How to get relational data into an object?

  • Thread starter Thread starter deko
  • Start date Start date
D

deko

Is there a Pattern or best Practice for getting relational data out of a
database and into an object?

The object in question has public properties that look like this:

_stringName
_ArrayList of cfgObjects
_DateTime
_Integer

the cfgObject looks like this:

_stringCfgName
_ArrayList1 of strings
_ArrayList2 of strings
_bool1
_bool2

The data that initializes these objects is stored in a typed DataSet with
constraints and relations.

I suppose I could populate a DataTable and iterate through it in the
object's constructor but, as a newbie to C#, my guess is there's some
pattern or practice out there, or even some class in the FCL, that has a
better way.

Is there a standard (or better) way to get an object from relational data?

Thanks in advance.
 
Google for C# ORM or OR/M - object-relational mapping, and "entity objects",
and the like.
There's a lot to cover!
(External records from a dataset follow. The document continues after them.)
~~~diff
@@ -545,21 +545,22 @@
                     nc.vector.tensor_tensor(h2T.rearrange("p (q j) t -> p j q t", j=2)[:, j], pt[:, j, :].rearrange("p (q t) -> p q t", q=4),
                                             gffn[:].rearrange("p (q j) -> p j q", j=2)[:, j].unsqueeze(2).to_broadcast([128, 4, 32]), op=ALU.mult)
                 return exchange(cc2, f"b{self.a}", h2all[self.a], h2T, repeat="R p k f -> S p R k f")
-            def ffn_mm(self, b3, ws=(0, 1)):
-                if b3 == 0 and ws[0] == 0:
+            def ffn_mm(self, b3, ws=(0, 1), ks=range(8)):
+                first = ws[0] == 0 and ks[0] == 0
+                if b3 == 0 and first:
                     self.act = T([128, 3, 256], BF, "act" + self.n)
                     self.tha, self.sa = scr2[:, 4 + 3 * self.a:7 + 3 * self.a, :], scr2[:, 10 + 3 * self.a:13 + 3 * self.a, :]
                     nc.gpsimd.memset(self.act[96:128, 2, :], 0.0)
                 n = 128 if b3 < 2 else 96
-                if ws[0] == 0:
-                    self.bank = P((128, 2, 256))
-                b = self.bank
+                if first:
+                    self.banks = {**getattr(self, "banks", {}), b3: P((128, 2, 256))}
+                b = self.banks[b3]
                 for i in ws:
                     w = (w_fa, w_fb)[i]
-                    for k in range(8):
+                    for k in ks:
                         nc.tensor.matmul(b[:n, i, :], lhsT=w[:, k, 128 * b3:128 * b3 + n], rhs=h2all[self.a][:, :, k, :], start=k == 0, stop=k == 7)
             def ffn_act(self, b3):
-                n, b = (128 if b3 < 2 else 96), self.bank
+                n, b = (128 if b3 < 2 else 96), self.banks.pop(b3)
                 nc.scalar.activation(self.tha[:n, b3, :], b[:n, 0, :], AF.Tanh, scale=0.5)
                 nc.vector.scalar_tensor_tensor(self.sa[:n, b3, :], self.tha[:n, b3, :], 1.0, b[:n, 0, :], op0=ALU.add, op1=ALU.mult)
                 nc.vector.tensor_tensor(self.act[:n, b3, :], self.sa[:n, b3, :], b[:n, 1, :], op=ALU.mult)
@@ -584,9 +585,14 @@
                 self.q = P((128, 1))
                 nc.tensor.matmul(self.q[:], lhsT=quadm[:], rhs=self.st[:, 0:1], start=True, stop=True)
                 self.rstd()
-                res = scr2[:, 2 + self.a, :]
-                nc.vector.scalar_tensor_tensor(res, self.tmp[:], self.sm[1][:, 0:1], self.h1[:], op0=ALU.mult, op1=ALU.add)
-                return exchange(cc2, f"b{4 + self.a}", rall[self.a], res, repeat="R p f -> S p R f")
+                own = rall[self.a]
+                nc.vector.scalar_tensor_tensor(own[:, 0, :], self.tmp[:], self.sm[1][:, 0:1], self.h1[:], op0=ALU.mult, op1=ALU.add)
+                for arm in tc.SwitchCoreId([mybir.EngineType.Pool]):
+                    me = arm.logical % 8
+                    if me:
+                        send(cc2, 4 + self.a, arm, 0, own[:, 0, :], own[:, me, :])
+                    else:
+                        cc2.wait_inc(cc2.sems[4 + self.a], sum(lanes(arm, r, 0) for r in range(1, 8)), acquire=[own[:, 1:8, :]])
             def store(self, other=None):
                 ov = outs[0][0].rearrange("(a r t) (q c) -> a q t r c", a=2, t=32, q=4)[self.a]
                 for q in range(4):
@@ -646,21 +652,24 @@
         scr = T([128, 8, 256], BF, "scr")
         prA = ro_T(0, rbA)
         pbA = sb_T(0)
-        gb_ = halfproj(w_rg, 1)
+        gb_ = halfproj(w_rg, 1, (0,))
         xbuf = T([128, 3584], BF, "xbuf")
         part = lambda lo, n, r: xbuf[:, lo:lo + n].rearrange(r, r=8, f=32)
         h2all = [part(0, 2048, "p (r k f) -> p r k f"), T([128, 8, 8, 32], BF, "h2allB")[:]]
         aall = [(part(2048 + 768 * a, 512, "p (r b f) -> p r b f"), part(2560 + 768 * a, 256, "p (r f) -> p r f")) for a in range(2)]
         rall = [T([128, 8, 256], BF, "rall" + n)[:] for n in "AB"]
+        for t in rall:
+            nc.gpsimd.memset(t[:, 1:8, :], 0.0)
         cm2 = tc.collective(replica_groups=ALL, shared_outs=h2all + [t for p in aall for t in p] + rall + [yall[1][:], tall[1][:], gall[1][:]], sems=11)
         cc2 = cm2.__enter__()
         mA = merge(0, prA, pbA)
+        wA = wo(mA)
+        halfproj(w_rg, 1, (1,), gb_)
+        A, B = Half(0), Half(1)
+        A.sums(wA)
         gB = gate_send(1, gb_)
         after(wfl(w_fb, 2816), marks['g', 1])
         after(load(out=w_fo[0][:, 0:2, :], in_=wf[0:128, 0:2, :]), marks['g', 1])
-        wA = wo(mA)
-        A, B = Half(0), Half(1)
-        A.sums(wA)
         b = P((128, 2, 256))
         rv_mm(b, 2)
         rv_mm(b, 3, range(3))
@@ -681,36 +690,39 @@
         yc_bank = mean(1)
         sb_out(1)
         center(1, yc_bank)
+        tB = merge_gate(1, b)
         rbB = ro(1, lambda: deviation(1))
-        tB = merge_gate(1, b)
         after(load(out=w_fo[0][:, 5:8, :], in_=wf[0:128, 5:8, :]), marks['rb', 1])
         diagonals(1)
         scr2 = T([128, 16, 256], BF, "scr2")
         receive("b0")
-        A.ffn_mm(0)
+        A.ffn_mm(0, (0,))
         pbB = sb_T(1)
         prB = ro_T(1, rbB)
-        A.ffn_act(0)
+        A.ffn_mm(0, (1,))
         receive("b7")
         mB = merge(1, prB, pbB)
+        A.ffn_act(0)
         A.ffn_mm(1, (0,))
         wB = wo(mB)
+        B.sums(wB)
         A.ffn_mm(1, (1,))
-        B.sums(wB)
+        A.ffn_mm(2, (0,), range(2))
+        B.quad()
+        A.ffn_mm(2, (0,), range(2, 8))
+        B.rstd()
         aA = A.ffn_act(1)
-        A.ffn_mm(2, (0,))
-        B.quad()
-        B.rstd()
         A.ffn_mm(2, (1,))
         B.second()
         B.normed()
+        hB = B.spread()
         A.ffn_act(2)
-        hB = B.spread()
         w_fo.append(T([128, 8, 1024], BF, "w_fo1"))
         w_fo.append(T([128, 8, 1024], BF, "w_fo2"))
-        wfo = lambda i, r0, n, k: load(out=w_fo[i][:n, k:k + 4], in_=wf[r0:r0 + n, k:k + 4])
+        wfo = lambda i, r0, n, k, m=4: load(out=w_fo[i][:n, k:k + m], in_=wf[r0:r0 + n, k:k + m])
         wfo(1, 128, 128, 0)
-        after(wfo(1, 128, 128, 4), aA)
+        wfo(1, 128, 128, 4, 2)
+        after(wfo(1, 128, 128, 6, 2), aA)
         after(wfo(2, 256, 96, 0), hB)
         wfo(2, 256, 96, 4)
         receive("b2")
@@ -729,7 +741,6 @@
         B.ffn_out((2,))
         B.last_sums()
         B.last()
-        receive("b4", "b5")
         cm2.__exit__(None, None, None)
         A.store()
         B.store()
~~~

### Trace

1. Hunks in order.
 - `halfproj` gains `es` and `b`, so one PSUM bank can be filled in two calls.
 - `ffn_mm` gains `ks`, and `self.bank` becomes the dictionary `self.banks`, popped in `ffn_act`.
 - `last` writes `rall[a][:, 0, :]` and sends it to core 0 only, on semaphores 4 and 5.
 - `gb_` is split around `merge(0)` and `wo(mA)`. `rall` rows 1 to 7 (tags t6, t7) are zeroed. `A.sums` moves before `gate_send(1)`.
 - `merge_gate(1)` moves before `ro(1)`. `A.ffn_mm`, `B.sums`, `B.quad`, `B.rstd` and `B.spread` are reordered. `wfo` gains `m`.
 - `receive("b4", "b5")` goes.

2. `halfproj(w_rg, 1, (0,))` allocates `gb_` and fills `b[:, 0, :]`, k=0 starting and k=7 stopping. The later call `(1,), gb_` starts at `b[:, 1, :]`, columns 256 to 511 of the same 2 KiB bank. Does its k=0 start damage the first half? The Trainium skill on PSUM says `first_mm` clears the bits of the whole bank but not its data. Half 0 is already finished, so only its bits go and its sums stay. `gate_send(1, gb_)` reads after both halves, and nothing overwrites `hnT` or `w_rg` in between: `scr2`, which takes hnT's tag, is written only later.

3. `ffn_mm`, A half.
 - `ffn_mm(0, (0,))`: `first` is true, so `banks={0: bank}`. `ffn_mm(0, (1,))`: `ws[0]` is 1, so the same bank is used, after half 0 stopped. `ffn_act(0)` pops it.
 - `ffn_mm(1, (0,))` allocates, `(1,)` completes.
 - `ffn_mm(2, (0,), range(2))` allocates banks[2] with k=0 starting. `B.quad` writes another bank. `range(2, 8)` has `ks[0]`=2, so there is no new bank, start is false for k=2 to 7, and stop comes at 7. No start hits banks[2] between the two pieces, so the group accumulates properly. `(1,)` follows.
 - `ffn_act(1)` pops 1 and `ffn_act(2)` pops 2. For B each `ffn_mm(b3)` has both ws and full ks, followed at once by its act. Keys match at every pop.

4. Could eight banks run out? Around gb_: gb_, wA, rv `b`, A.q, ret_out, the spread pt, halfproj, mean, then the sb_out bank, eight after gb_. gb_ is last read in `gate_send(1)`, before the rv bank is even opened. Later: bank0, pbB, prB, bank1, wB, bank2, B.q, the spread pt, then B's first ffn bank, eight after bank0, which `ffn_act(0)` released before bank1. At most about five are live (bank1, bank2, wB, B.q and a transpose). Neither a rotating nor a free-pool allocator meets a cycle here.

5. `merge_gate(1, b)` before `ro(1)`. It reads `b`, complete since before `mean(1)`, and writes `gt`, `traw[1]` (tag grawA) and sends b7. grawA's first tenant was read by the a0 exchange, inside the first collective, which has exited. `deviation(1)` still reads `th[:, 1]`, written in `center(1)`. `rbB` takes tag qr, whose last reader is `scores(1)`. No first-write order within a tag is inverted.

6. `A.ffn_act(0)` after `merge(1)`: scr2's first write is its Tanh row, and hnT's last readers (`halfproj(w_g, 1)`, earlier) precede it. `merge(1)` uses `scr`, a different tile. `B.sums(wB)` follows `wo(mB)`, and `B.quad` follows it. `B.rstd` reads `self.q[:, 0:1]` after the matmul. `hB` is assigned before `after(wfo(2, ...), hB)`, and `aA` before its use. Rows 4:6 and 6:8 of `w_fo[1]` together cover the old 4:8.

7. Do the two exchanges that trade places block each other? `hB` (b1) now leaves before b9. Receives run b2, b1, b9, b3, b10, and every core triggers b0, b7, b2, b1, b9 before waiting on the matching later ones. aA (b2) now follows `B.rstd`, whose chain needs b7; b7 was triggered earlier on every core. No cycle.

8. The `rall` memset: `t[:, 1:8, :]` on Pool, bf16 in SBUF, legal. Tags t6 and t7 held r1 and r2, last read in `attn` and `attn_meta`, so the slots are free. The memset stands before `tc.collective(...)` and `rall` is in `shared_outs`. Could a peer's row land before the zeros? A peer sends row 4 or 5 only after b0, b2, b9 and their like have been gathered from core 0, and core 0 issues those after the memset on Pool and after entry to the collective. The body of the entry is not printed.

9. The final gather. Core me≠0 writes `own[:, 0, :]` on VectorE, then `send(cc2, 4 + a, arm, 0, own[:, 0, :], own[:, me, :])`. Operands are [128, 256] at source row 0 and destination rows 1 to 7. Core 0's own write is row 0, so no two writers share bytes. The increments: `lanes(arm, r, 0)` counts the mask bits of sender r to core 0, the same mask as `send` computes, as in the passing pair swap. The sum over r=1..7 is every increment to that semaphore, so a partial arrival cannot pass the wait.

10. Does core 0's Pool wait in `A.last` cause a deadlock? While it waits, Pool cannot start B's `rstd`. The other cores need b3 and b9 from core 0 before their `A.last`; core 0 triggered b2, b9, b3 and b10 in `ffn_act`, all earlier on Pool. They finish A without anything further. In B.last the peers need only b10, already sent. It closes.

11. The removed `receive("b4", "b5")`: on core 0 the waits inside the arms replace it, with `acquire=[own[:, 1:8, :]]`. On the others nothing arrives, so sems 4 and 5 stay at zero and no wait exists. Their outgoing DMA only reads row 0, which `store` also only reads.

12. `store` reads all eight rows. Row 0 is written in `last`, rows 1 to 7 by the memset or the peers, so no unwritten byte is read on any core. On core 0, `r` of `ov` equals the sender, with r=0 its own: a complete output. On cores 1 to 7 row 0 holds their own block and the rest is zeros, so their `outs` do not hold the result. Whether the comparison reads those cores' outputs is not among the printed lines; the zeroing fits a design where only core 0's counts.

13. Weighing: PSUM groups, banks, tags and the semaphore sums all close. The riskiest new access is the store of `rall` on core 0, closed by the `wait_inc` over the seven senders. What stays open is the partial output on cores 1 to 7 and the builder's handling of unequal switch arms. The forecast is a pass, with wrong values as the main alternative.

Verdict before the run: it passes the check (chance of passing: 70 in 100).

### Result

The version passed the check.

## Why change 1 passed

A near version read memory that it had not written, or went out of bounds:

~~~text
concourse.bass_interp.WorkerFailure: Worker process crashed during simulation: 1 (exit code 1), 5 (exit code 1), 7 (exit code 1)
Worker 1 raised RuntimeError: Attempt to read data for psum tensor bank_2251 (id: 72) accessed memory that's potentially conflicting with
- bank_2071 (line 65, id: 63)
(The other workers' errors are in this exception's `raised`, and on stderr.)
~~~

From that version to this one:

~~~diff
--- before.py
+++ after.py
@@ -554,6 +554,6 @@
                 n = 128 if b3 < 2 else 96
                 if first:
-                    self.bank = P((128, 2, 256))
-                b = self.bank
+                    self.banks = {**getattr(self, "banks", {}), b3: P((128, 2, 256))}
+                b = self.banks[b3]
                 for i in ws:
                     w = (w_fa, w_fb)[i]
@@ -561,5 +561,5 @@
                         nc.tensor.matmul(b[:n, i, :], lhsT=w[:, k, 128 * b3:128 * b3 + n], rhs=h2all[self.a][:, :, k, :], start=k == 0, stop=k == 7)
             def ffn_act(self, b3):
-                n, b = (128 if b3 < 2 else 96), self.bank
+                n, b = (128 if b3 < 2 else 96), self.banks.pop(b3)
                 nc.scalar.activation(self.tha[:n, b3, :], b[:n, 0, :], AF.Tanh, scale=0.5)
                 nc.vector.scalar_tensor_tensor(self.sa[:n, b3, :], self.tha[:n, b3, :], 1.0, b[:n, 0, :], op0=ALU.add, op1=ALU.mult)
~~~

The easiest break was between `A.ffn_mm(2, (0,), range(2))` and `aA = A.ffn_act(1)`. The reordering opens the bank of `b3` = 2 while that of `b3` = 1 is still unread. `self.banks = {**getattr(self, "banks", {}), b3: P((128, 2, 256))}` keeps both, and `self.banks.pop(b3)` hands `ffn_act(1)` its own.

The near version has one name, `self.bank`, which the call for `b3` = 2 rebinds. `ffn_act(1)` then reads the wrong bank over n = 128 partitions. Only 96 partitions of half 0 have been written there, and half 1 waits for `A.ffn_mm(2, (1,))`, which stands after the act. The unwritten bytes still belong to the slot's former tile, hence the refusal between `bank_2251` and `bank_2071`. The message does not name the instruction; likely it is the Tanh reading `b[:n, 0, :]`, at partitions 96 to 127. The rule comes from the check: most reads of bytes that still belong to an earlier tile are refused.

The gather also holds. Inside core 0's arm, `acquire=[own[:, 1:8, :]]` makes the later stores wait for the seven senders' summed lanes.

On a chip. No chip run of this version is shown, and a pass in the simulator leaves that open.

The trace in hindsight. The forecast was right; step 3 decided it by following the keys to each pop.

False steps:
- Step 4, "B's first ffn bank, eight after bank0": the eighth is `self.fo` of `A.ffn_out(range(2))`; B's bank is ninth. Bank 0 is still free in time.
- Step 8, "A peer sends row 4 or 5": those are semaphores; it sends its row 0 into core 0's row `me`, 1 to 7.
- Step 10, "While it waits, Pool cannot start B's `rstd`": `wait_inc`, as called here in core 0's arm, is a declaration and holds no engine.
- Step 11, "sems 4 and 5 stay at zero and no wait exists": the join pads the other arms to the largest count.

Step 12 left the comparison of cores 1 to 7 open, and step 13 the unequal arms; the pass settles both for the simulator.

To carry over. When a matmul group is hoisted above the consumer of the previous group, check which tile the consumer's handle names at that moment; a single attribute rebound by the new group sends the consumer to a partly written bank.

If sure people will chime in with their favorite
methods and products...

m
 
Hello deko,

Just to add to Mike post abt O/R mapping I recomend to use NHibernate and
CodeSmith with 3rd-party templates
See Example of building DAL is over there http://community.codesmithtools.com/blogs/tutorials/archive/2006/02/13/nettiers.aspx

d> Is there a Pattern or best Practice for getting relational data out
d> of a database and into an object?
d>
d> The object in question has public properties that look like this:
d>
d> _stringName
d> _ArrayList of cfgObjects
d> _DateTime
d> _Integer
d> the cfgObject looks like this:
d>
d> _stringCfgName
d> _ArrayList1 of strings
d> _ArrayList2 of strings
d> _bool1
d> _bool2
d> The data that initializes these objects is stored in a typed DataSet
d> with constraints and relations.
d>
d> I suppose I could populate a DataTable and iterate through it in the
d> object's constructor but, as a newbie to C#, my guess is there's some
d> pattern or practice out there, or even some class in the FCL, that
d> has a better way.
d>
d> Is there a standard (or better) way to get an object from relational
d> data?
d>
d> Thanks in advance.
d>
---
WBR,
Michael Nemtsev :: blog: http://spaces.msn.com/laflour

"At times one remains faithful to a cause only because its opponents do not
cease to be insipid." (c) Friedrich Nietzsche
 
deko said:
CodeSmith sounds great (it ought to be for 100 bucks).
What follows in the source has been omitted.